Benedict rather thought he’d fallen for Eliza’s mind first, but that probably wasn’t the central point of Bella’s comment.
“I said leave her, Bella.”
She rolled her eyes but didn’t offer a counter remark. Instead, she rose and found his side. At first he thought she would leave him without comment, but she surprised him, stopping at his side with one hand on his shoulder.
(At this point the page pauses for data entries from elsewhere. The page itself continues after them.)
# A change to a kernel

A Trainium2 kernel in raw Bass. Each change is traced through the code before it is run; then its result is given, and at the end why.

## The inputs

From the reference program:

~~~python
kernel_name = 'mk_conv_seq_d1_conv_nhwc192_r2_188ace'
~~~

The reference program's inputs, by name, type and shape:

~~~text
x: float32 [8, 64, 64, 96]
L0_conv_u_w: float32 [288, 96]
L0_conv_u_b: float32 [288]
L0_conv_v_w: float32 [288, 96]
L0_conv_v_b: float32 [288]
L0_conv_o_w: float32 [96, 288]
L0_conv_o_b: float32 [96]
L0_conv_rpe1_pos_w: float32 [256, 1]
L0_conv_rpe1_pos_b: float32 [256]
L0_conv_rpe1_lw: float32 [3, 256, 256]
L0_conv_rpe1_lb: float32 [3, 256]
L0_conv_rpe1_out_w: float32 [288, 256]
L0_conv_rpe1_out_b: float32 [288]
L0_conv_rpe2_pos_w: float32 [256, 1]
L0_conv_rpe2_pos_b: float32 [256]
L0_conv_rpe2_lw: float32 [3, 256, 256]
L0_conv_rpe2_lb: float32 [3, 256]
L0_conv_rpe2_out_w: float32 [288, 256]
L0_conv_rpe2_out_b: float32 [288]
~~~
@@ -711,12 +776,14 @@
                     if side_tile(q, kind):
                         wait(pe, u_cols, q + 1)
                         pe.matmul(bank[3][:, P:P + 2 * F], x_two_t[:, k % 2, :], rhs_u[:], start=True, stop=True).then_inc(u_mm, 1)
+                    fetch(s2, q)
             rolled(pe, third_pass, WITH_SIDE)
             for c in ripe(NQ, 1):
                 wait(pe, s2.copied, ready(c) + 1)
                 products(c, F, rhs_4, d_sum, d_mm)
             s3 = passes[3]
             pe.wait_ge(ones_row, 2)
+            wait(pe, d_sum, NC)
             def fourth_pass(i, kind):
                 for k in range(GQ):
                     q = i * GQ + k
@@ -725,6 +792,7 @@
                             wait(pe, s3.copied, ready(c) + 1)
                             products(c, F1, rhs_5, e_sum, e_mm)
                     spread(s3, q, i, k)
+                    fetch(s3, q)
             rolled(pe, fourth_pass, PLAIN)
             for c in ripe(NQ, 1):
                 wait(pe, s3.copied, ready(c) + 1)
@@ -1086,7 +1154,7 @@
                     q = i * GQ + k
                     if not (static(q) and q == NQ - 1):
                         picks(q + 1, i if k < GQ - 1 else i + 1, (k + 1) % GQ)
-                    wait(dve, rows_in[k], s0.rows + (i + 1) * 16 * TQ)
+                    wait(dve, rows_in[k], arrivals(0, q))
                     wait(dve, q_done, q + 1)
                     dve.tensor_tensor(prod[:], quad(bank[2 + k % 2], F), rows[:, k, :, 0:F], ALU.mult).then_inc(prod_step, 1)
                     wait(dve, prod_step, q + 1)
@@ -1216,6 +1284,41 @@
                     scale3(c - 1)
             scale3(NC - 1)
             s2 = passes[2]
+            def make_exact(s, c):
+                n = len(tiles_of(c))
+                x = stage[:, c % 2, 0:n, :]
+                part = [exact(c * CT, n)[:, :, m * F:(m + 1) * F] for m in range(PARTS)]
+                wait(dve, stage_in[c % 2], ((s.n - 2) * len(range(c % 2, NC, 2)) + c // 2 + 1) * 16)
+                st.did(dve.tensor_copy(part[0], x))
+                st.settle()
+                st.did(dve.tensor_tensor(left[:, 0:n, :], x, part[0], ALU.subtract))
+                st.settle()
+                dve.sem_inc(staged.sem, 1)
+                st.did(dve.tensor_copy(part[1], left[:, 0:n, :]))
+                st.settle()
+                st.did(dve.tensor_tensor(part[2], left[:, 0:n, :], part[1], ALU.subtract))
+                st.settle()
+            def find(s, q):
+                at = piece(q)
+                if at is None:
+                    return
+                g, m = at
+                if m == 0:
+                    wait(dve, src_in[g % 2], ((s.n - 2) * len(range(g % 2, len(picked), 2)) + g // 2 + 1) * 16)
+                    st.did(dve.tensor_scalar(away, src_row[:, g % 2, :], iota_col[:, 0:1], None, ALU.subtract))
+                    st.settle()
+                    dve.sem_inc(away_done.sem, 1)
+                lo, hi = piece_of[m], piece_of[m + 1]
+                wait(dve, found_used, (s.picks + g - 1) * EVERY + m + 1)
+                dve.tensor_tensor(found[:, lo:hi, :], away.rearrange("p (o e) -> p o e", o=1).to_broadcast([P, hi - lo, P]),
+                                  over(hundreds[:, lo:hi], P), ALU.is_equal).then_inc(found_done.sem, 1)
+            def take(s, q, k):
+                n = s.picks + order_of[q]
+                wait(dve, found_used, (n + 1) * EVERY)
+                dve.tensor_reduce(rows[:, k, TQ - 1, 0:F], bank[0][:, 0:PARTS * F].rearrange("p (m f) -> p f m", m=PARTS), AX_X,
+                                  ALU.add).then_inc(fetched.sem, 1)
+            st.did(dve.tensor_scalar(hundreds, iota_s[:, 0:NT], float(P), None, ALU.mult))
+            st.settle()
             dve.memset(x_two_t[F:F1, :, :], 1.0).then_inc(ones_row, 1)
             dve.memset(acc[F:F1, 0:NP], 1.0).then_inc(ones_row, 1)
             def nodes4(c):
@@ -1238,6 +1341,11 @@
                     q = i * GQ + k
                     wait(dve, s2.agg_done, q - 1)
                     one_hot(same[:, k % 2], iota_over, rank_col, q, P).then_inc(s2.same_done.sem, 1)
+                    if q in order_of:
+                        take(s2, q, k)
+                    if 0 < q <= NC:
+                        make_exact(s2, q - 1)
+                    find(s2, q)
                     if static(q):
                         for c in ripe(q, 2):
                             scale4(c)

“If you fail… Father—vengeance—it’s all he lives for now.”
“I know.”
“He’ll burn it all down on his way to hell. Everything we’ve worked for. He may not hurt you physically any longer, but there are other ways to destroy someone.”
“Goodnight, Bella,” he said pointedly. She squeezed his shoulder before sauntering off, placing her empty glass on the mantel as she passed.
Sometimes Benedict hated how well his sister could read him. She had sensed the inkling notion that had taken hold during their conversation—let Wayland discover the connection. He would end it, and Eliza would be safe. And Bella knew precisely how to slam the door on that line of thinking.
Benedict understood his father’s capabilities. If Benedict failed, Ambrose Sinclair would burn the world. And it wouldn’t only be Benedict he destroyed.
It had all seemed so simple. But Benedict hadn’t foreseen Eliza.
He hadn’t expected her sharp wit and gentle heart, nor her kissable lips, tender caresses, and wild hair.
If he went through with this—when—it wouldn’t only destroy Eliza socially, it would gut her.
His own chest ached at the thought of her dark eyes filled with sorrow.
Christ, she had been glorious. Sweet smelling and responsive and so eager to please. And he would shatter it.
Perhaps it was in his blood. His father ruined everything he touched. Benedict had never met his grandfather, but he’d done an abysmal job in raising his son.
Benedict swallowed the scotch, grateful it no longer burned. With luck, tomorrow’s fight would finish what he couldn’t. And then he wouldn’t be the one to break her.